### What you need to do
Pick each line containing "Tanh" out of the records.

Source records:
--*--

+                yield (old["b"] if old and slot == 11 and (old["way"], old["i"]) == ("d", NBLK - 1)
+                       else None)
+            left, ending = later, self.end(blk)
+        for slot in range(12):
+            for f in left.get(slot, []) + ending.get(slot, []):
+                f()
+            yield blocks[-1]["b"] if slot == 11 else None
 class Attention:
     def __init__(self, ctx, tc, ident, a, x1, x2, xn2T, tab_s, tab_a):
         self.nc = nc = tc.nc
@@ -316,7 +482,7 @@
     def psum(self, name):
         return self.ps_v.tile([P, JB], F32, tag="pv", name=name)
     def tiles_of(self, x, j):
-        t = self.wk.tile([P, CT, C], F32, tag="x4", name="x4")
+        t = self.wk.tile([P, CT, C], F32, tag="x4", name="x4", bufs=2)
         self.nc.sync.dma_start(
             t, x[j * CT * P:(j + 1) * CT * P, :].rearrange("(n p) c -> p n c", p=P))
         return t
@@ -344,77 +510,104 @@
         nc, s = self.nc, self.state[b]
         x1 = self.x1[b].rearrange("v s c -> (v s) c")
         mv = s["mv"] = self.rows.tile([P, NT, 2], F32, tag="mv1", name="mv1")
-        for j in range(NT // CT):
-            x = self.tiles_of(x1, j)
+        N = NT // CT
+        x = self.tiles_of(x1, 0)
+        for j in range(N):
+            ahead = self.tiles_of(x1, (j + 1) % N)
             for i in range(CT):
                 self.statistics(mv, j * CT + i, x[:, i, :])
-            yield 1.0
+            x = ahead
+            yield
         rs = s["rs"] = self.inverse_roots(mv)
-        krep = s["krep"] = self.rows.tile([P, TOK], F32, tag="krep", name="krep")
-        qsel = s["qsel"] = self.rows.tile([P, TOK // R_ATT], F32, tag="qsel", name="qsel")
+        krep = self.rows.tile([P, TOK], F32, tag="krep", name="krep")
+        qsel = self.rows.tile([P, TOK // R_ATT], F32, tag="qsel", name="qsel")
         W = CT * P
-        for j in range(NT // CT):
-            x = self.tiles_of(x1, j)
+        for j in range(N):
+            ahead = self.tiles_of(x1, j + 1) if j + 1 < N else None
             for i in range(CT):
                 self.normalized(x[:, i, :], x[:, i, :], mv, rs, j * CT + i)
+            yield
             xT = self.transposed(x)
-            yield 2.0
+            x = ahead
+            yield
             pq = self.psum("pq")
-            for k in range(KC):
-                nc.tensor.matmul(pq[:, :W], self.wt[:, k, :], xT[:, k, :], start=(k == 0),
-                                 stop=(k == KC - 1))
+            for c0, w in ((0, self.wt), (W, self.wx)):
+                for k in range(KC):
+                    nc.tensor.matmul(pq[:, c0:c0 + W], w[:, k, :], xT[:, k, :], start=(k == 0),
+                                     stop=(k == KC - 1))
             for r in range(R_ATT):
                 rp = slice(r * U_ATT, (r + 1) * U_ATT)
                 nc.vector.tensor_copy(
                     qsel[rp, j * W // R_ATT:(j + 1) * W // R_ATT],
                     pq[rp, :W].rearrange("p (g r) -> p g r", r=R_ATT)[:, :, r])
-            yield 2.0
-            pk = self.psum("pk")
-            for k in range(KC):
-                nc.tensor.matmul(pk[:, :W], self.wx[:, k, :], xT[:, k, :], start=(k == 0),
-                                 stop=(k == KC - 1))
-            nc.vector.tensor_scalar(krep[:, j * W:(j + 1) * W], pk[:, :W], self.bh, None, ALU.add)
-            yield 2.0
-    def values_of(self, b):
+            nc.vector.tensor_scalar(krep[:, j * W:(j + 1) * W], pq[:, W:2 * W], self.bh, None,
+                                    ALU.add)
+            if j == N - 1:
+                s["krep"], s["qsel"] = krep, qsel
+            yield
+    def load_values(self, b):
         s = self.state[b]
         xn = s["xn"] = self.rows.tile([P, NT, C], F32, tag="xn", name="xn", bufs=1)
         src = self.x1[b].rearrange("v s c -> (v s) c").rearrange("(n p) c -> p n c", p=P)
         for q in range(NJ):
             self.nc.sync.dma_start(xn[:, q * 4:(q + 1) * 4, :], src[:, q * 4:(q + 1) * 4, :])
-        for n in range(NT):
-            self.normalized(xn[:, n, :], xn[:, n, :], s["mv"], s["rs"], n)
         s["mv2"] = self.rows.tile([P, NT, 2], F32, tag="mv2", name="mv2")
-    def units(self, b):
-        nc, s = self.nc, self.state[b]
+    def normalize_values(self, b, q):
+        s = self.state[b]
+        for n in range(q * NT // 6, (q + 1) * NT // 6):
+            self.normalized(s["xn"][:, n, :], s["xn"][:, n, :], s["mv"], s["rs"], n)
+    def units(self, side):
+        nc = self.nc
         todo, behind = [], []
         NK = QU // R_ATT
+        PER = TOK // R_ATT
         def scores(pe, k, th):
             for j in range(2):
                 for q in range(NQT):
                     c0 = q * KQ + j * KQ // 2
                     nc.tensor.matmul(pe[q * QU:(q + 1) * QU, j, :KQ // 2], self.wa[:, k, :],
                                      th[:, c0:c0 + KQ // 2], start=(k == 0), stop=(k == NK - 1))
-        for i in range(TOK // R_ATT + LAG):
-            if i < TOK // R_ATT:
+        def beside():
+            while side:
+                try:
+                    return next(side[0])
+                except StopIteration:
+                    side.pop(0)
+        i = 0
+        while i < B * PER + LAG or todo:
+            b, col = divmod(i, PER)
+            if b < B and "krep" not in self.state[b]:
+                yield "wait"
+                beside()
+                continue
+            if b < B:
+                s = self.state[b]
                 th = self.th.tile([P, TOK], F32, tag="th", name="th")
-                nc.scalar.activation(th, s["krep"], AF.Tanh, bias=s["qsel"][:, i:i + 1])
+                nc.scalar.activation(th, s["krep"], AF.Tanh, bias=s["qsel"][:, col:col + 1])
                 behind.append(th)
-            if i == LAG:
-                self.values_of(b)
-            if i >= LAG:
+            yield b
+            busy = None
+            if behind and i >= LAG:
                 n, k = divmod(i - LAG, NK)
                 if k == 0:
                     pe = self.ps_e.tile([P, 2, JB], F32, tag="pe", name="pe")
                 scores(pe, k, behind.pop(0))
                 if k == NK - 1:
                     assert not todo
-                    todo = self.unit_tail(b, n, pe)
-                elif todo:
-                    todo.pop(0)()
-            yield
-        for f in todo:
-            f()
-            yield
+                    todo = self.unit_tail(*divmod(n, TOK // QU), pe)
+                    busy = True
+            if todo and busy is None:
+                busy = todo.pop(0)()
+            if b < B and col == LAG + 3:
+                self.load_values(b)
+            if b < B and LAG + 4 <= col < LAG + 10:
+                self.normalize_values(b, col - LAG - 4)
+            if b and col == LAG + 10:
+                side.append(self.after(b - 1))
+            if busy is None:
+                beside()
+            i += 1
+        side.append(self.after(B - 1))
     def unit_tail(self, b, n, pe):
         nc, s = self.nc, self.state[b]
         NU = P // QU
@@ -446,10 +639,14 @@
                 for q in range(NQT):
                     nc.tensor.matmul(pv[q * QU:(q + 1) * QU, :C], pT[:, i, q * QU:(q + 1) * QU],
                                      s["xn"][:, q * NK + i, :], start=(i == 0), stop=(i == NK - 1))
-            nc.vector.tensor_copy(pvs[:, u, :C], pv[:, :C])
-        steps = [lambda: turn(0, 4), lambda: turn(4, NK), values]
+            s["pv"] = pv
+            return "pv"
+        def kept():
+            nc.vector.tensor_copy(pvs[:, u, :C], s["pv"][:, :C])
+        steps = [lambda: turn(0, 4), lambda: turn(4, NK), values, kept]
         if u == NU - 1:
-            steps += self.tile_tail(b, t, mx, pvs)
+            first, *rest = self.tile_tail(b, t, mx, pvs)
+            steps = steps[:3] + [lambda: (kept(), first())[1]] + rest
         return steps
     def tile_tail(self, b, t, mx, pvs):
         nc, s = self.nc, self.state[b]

--*--

### Your solution
-                nc.scalar.activation(th, s["krep"], AF.Tanh, bias=s["qsel"][:, i:i + 1])
+                nc.scalar.activation(th, s["krep"], AF.Tanh, bias=s["qsel"][:, col:col + 1])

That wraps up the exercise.